If i were to take a 4 byte integer and try to shove it into a short array or an individual 1-byte integer array, we’d have the same problem. I can make it work by breaking it up, but it’s a singular int being unchecked_converted (manually by changing syntax) into the array (and probably in the wrong endian order). That’s effectively what we’re doing to make utf8 work. There’s no way to tell Ada “yo, we know what we’re doing actually, and we have a special format for this value that allows it to properly fit into an array of a smaller type without it being a problem.”

It’s actually failing a check: it’s seeing the value is out of range, which is precisely what it’s actually reporting. But this is splitting hairs because the range is 0-255, the maximum possibility for 1 byte. We lack the facilities to say we have multi-byte encoding to fit something into consecutive values of smaller potential values by treating it as an array.
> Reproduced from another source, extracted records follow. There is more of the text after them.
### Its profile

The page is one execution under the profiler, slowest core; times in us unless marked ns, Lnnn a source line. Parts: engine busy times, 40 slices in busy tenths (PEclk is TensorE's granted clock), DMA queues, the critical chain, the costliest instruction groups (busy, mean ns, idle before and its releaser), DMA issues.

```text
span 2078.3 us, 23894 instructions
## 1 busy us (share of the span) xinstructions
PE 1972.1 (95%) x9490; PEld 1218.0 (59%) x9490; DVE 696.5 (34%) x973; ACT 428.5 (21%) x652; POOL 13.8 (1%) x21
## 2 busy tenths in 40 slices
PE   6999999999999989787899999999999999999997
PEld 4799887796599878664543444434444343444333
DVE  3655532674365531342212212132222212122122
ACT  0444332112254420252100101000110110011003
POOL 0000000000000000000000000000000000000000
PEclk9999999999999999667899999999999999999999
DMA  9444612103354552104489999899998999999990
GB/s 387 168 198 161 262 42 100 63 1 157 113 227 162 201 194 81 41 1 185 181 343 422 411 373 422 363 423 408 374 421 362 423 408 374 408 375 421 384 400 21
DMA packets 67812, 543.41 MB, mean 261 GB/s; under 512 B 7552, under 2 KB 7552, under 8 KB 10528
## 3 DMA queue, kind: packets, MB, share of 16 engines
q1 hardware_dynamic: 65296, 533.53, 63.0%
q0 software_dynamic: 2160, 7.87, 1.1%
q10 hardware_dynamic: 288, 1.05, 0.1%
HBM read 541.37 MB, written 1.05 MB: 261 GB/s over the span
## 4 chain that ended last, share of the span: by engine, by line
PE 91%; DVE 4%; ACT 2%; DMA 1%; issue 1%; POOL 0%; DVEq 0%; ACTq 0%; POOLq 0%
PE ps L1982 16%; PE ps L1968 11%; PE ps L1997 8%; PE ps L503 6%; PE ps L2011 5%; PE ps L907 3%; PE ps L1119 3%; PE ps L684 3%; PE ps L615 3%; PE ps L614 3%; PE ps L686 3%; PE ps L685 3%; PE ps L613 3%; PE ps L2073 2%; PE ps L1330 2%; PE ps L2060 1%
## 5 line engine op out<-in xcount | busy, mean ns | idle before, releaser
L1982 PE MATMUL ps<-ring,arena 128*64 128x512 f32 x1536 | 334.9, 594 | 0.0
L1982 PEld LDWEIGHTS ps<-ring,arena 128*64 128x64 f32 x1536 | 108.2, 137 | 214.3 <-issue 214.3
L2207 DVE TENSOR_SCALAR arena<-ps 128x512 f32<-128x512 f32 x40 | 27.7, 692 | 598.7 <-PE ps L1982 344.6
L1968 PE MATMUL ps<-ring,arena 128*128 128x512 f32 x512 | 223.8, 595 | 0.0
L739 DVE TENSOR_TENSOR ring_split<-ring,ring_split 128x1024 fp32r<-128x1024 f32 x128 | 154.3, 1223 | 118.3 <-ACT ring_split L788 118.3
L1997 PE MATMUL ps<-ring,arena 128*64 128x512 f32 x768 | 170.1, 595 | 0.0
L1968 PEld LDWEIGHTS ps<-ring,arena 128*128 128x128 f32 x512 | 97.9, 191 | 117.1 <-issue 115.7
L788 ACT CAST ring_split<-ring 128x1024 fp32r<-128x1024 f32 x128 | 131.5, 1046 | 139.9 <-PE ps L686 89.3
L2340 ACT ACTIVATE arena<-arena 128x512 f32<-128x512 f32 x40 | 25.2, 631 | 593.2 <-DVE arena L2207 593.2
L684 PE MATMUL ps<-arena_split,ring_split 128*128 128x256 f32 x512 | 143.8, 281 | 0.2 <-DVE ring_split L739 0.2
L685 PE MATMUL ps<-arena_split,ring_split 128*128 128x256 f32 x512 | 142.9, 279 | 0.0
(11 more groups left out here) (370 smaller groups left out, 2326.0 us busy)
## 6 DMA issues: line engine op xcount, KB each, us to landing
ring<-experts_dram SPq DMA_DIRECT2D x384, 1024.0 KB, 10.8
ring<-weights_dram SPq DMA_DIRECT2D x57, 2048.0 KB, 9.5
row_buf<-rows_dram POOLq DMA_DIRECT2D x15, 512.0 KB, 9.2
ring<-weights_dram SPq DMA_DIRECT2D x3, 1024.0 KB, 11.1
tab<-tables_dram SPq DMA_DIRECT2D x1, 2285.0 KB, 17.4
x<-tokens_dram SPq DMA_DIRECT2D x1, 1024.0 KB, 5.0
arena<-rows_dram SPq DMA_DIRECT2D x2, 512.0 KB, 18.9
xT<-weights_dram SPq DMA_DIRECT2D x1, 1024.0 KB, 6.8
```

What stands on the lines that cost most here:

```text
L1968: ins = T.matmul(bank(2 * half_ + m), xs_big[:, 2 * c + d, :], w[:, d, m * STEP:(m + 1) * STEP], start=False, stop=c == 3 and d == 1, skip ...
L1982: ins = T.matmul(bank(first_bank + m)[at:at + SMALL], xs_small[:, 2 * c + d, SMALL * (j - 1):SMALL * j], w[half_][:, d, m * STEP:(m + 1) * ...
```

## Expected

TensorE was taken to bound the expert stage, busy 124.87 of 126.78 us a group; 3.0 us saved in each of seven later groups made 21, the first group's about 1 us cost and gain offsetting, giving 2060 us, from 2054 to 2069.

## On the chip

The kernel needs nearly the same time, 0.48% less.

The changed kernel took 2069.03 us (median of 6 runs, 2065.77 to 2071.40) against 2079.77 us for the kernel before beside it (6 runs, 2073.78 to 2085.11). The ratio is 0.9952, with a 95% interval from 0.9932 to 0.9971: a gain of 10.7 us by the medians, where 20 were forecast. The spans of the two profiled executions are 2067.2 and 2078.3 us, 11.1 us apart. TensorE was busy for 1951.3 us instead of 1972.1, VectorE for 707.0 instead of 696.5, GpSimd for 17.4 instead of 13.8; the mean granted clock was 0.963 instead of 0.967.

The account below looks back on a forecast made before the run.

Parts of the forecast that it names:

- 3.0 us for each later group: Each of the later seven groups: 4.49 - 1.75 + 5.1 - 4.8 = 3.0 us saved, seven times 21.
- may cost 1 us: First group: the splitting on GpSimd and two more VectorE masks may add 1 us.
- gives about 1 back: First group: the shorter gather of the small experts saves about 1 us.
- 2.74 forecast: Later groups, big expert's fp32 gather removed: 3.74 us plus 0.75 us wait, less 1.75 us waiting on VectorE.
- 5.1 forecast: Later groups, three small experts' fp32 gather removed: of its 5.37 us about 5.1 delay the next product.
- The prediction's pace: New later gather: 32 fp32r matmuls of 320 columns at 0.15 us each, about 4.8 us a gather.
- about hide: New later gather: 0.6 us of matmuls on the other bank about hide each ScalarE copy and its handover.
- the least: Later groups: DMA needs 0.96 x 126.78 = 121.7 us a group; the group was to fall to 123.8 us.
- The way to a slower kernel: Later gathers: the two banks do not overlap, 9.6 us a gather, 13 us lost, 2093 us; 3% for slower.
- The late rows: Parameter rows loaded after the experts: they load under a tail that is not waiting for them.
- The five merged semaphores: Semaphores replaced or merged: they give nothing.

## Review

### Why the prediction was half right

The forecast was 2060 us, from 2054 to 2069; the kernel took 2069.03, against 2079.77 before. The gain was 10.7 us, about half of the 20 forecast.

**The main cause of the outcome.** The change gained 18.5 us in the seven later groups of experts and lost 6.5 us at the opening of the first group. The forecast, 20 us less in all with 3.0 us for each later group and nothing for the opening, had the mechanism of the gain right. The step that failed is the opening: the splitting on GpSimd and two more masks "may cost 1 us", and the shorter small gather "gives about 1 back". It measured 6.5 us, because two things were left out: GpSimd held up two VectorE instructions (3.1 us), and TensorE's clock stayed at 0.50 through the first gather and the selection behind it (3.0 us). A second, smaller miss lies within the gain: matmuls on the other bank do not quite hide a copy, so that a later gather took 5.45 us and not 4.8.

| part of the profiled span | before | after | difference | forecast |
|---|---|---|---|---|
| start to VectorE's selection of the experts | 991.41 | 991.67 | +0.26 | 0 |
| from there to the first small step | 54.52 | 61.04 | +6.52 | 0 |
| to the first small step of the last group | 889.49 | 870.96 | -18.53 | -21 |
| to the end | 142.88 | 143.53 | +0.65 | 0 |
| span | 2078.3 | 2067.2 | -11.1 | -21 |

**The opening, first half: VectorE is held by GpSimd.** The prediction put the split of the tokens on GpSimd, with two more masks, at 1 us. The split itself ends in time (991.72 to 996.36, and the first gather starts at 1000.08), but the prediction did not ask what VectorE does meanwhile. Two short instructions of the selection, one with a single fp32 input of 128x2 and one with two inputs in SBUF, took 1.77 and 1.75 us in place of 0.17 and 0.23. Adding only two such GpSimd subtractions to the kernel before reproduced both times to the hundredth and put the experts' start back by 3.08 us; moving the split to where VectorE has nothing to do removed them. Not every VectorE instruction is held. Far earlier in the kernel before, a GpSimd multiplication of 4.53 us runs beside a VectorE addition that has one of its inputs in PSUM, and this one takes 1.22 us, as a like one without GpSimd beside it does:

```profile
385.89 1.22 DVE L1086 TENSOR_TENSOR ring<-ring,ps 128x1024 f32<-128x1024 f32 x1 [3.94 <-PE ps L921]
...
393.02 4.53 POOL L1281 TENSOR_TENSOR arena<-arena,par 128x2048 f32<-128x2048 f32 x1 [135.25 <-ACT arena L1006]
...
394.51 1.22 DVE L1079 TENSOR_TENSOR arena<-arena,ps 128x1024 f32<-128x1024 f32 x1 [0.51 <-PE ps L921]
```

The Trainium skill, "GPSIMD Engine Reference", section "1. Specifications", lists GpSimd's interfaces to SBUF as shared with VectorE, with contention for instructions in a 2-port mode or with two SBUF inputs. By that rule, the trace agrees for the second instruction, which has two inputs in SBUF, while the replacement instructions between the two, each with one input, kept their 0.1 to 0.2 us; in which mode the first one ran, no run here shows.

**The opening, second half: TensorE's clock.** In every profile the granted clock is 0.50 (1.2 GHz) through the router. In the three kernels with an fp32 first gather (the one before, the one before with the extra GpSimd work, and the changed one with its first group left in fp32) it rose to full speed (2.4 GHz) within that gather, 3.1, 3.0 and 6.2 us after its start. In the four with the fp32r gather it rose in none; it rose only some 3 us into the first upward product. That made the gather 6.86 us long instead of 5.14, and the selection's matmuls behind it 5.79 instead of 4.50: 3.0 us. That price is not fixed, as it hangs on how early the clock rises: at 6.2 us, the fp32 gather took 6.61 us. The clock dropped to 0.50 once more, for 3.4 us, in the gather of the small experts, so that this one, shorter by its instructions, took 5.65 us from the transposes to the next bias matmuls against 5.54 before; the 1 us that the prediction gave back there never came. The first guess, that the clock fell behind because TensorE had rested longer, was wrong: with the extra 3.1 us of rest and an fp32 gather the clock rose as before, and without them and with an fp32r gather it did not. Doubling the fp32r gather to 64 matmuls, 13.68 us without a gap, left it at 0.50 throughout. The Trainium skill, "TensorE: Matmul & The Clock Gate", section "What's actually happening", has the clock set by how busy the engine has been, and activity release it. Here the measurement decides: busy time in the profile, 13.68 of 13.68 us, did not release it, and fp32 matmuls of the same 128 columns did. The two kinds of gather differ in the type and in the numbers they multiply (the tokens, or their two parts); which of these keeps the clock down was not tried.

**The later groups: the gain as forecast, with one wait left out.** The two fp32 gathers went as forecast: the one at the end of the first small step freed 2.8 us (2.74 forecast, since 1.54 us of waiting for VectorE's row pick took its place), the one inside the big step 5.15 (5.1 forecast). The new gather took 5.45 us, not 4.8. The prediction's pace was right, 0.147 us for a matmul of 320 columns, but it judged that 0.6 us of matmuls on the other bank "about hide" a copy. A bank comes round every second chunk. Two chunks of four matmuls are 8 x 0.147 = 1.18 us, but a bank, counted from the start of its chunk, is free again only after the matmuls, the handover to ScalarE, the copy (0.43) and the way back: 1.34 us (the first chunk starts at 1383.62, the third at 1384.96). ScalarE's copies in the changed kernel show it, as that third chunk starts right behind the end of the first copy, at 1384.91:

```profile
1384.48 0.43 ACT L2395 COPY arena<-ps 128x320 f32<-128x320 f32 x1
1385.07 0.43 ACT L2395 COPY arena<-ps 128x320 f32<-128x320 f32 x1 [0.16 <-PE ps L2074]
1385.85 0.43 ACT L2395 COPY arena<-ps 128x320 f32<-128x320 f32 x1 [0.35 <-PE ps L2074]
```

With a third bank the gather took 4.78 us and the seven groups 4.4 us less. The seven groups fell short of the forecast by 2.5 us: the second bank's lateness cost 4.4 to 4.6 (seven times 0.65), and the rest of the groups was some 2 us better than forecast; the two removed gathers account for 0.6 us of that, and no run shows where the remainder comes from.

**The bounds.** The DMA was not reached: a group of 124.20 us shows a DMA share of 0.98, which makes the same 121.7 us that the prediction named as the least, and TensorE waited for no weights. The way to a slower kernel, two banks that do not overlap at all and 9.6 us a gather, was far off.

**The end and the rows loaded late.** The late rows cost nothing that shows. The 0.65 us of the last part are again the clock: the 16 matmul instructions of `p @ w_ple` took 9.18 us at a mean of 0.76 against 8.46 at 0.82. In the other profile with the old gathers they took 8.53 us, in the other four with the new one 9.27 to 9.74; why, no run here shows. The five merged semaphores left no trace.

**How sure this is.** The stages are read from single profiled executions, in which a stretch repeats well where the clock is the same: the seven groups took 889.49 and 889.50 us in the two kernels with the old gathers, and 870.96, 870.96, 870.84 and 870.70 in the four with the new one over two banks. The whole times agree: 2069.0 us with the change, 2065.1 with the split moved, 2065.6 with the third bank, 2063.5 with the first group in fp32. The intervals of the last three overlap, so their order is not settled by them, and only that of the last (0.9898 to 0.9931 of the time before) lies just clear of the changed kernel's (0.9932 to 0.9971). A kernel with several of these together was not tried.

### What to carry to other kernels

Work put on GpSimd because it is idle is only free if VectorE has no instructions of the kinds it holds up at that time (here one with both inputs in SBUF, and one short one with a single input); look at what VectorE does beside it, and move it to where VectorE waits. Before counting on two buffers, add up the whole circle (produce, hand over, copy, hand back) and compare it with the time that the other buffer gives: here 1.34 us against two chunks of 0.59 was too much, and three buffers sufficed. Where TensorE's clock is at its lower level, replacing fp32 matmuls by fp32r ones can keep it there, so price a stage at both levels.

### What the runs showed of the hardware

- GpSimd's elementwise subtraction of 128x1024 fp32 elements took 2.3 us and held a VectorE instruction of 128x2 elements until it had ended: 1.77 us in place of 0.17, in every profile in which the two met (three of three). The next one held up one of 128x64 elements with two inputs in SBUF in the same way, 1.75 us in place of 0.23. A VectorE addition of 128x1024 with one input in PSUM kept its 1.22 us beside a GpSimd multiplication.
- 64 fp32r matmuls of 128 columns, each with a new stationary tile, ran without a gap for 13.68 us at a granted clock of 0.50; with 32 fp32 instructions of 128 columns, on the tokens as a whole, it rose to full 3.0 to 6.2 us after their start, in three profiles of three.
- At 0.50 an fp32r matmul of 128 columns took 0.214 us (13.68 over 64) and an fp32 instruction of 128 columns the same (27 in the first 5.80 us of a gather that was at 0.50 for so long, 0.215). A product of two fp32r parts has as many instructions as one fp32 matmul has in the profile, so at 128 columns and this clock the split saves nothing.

Honestly, what we need is a “trust me, bro” facility, but applying to this, which Ada refuses to do. What’s really being highlighted here is that the expectation to protect the coder from themselves creates an inherent conflict when standards require it. These types of standards are created sparingly (so in this case, such a keyword would only really necessarily be useful for utf8). The ARG issue conversation highlights the fact that the reason this doesn’t already exist in Ada is largely because they want the compiler (GNAT inevitably) to check the values are valid UTF8 values (instead of requesting impossible code pages or leaving dangling code pages without entries) and they know that’s a lot of work. Instead of just accepting that maybe that’s not their job, since it would prevent any expansion in the future (which we all like to say wouldn’t happen, but supposedly we wouldn’t need more than 1MB of RAM either) and sine it’s really not their job.

dmitry-kazakov · December 24, 2025, 12:27pm

No. Unchecked conversion takes the representation as-is.

Converting a Unicode wide literal to UTF-8 encoded String is a proper conversion. You can have that (with -gnatW8):

  with Strings_Edit.UTF8.Handling;  use Strings_Edit.UTF8.Handling;

  S : String := To_UTF8 (Wide_String'("Привет"));

or shorter than in most languages:

  function "+" (S : Wide_String) return String renames To_UTF8;
  S : String := +"Привет";

krischik · January 3, 2026, 7:29pm

We already have a UTF-8 string: Ada.Strings.UTF_Encoding.UTF_8_String. I use that regularly — as I use the string type most suitable to the problem at hand. There is also an Ada.Strings.UTF_Encoding.UTF_String and a Ada.Strings.UTF_Encoding. UTF_16_Wide_String.

Before sending or saving them I convert the back to back to UTF-8. And at that point you can add a BOM (also part of Ada.Strings.UTF_Encoding) - a byte order mark so encoding is clear. But the GNAT’s implementation of Ada.Text_IO does most of that anyway.

We are probably fine with 32 bit Wide_Wide_Characters until the extraterrestrials arrive and we have to incorporate all the languages for the local group.

That’s for compilation only. When you program is running you can load any text you like and then use Ada.Strings.UTF_Encoding.Conversions to convert it into any format that us convenient to you.

dmitry-kazakov · January 3, 2026, 8:13pm

Not quite. UTF_8_String is nothing but “renaming” of a String. See ARM A.4.11 6/3

subtype UTF_8_String is String;

Unfortunately the standard library lacks the vital operations like scanning a UTF-8 string forward and backward, the only operations one actually needs when dealing with UTF-8.